EVA ON ART AND LIFE Quotes excerpted from Hesse's Journals (late 1950s—1970) and Cindy Nemser interview (1970)
"I am interested in solving an unknown factor of art and an unknown factor of life."
"Art is the easiest thing in my life, and that's ironic. It doesn't mean I've worked little on it, but it's the only thing I never had to. That's why I think I may be so good. I have no fear."
"My life has been so traumatic, so absurd, there hasn't been one normal, happy thing. I'm the easiest person to make happy, and the easiest person to make sad because I've gone through so much. And it's never stopped."
"For me, it's a total image that has to do with me and life. It can't be divorced as an idea or composition or form. I don't believe art can be based on that. This is where art and life come together."
"I'm very complex, I'm not a simple person, and the complexity - if I can name what it consists of is the total absurdity of life."
"I remember always working with contradictions and contradictory forms, which is my idea also in life. The whole absurdity of life, everything for me has always been opposite. Nothing has ever been in the middle."
"I've been a giant in my strength and my work's been strong and my whole character has it inside. But somewhere I'm a terribly frightened person."
"My life has never had anything normal or in the center. It was always extremes. And I think, and I know that, in forms that I use in my work, that contradiction is certainly there."
"But my right or wrong isn't to have a pure or fine edge. I do think there is a state, a quality, that is necessary, but is not based on correctness. It has to be based on the quality of the piece itself. That hasn't to do with neatness, not artisan quality for the sake of craft."
"I have very strong feelings about being honest, also heightened since I have been so ill. I'd like to be true to whatever I use and use it in the least pretentious and most direct way."
"This is what I want to be, the most Eva can be as an artist and as a person."
"What makes a tight circle or a tight little square box more of an intellectual statement than something done emotionally, I don't know."
"Art is an essence, a center."
"I think the circle is very abstract. I could make up stories of what the circle means to men, but I don't know if it is that conscious. I think it was a form, a vehicle."
"I wanted to get to non-art, non-connotive, non anthropomorphic, non geometric, non, nothing. Everything, but of another kind, vision, sort."
"How to achieve by not achieving? How to make by not making? It's all in that. It's not the new, it is what is yet not known, thought, seen, touched but not really what is not. And that is."
"Excellence has no sex."
"Do I have a right to womanliness? Can I achieve and artistic endeavor and can they coincide?"
"When an artist is successful, it represents a lot in society."

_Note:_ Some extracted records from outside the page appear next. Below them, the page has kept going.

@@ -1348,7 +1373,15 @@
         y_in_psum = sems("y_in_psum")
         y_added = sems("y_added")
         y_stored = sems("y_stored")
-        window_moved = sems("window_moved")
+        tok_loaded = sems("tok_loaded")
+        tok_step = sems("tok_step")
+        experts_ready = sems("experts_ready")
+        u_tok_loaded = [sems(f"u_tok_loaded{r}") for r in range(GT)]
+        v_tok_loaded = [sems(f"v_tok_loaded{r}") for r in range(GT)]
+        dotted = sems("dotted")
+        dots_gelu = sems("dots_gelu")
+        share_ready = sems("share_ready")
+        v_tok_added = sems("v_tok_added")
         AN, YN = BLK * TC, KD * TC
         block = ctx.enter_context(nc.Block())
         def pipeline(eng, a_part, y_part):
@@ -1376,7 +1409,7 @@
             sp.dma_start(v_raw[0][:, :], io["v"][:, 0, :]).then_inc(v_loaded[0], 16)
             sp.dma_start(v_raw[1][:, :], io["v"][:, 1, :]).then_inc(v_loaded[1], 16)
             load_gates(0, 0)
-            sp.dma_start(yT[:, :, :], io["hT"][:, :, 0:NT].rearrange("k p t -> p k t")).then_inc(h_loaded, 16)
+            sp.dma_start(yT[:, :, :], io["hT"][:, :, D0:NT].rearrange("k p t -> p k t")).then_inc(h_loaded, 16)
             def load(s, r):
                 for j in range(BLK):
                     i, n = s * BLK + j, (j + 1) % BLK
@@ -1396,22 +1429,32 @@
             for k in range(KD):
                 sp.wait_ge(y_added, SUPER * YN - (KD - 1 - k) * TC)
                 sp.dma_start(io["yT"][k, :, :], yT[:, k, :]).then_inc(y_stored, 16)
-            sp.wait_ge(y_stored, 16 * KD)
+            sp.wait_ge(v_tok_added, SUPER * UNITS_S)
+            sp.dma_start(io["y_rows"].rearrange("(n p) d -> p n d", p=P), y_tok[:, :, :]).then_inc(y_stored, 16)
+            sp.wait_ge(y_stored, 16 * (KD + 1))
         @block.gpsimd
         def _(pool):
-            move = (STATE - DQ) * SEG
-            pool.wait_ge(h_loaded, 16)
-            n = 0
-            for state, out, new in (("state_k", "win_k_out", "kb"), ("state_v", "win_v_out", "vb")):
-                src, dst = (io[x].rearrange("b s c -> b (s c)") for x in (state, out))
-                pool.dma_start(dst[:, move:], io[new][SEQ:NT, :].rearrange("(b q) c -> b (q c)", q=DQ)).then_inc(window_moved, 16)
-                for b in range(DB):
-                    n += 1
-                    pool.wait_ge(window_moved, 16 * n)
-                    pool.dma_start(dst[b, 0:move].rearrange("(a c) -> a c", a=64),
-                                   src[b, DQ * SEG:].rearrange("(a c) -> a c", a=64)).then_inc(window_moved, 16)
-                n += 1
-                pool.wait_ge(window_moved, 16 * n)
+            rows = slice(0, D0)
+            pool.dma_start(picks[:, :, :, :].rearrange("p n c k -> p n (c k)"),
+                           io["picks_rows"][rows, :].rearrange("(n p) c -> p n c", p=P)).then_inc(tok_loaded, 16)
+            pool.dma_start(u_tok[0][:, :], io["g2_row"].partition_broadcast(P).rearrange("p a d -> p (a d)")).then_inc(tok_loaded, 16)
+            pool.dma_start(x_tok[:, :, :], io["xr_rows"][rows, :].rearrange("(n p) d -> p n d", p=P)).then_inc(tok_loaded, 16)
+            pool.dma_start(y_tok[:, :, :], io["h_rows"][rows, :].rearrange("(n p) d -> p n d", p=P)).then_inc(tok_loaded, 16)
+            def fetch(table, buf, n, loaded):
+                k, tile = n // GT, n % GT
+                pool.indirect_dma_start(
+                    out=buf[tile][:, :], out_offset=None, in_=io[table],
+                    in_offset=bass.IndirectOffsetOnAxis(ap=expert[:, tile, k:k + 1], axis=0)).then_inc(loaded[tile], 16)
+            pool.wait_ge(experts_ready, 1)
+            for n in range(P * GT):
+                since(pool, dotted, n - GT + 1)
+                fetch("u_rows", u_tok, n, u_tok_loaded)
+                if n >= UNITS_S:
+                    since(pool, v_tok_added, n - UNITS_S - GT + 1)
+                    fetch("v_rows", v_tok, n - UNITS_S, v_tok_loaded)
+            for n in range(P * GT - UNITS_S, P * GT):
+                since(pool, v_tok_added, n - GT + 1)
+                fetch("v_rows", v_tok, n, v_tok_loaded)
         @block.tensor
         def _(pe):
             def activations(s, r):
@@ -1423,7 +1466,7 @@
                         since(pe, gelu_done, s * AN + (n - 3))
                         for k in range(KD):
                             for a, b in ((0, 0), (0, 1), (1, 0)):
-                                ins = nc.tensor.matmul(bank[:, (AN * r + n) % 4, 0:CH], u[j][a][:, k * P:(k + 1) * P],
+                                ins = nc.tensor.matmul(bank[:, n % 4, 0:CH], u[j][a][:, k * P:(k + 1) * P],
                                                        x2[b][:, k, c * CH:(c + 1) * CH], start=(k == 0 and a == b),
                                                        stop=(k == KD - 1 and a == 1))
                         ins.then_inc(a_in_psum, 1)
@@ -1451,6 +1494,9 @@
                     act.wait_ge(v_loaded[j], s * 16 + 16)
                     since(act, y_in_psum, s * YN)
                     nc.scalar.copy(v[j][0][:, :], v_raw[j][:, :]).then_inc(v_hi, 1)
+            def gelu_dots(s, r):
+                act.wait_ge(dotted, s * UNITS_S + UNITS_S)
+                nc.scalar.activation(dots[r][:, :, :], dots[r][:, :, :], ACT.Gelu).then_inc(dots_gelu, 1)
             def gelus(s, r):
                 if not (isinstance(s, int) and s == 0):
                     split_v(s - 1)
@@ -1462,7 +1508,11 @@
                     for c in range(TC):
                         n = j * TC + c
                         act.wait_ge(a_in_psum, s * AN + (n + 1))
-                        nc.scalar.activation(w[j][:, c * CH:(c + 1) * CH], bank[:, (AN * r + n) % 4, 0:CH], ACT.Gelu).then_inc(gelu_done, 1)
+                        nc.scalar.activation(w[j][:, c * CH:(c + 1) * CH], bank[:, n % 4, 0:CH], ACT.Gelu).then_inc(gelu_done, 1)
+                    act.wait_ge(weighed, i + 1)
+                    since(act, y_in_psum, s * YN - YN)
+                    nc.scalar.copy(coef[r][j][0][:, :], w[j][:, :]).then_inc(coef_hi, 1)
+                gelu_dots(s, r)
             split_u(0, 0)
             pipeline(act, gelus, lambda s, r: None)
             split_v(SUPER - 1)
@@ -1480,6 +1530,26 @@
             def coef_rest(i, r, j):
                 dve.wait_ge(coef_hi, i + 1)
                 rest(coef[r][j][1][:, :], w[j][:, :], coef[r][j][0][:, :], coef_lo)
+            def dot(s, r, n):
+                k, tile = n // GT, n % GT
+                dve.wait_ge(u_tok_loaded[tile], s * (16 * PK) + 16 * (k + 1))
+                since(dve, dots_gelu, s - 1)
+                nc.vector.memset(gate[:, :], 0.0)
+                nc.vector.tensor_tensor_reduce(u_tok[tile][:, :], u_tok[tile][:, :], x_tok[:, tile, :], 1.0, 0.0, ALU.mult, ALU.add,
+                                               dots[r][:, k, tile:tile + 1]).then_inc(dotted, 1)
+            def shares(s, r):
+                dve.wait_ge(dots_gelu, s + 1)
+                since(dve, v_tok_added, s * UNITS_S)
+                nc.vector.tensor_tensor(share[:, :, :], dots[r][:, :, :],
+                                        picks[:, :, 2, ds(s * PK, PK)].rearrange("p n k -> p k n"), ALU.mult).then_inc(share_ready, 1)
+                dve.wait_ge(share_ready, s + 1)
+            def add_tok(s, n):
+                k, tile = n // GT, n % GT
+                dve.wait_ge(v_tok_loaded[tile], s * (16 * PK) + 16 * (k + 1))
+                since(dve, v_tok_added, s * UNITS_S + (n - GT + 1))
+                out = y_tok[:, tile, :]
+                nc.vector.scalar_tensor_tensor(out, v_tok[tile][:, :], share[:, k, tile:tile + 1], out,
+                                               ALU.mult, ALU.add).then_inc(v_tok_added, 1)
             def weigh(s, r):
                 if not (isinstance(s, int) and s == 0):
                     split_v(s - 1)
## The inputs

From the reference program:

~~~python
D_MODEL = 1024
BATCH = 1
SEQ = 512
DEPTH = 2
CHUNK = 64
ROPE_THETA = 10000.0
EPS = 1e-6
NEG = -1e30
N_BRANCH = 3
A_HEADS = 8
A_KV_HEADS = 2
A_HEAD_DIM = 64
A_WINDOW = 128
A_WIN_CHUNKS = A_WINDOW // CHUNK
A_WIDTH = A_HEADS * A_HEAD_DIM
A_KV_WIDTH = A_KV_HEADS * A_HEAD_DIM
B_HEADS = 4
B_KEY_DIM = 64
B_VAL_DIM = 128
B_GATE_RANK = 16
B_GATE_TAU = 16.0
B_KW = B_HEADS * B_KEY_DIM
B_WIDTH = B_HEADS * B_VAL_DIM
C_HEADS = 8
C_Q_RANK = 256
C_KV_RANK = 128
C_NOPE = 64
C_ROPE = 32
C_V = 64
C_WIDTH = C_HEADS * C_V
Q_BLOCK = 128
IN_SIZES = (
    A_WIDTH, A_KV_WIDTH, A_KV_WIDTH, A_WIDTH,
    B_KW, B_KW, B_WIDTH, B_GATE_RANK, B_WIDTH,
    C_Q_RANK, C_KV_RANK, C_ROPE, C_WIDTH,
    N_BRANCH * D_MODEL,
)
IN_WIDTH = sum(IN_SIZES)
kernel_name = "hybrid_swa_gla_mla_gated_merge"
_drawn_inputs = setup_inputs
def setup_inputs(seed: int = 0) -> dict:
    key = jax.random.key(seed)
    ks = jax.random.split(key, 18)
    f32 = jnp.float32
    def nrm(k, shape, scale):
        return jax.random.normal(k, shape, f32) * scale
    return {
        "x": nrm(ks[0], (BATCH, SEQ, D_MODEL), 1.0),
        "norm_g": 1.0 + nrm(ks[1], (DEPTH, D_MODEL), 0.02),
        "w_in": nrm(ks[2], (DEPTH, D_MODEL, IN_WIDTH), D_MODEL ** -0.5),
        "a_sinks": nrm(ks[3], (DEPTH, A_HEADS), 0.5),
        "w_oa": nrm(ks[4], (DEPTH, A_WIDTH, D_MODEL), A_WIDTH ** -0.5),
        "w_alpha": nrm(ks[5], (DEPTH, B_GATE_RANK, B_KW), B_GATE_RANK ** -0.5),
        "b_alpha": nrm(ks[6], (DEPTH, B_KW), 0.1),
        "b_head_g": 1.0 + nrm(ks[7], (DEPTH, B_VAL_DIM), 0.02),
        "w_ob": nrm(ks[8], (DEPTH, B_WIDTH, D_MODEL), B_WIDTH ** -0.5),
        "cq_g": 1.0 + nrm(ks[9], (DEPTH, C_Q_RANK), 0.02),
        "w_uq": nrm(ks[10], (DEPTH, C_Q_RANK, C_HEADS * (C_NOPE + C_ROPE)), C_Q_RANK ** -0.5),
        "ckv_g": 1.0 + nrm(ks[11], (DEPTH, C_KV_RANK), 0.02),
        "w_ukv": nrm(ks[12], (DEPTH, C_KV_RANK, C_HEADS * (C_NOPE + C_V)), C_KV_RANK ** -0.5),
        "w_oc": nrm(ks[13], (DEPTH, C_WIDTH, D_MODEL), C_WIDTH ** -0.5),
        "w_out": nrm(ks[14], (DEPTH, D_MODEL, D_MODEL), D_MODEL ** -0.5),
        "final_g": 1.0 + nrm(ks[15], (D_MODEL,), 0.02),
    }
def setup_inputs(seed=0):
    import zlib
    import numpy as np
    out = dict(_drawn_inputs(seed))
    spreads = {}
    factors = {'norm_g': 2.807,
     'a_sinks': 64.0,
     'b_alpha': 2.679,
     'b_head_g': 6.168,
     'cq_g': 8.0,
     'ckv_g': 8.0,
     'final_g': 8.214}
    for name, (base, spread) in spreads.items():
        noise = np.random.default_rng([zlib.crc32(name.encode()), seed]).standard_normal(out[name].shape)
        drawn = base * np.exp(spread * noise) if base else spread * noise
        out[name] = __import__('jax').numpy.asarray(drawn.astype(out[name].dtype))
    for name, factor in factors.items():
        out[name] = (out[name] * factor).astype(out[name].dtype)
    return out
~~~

"What drives us to work? It seems to me some kind of recognition which maybe we cannot give to ourselves. One should be content with the process as well as the result. But I am not!"
"I have really been discovering my weird humor, maybe sick or maybe cool but I can only see things that way. Experience them also, but I can't feel cool - that is my hopelessness."
"How do you believe in something deeply? How is it one can pinpoint beliefs into a single purpose?"
"I don't mind being miles from everybody else. The best artists are those who have stood alone and who can be separated."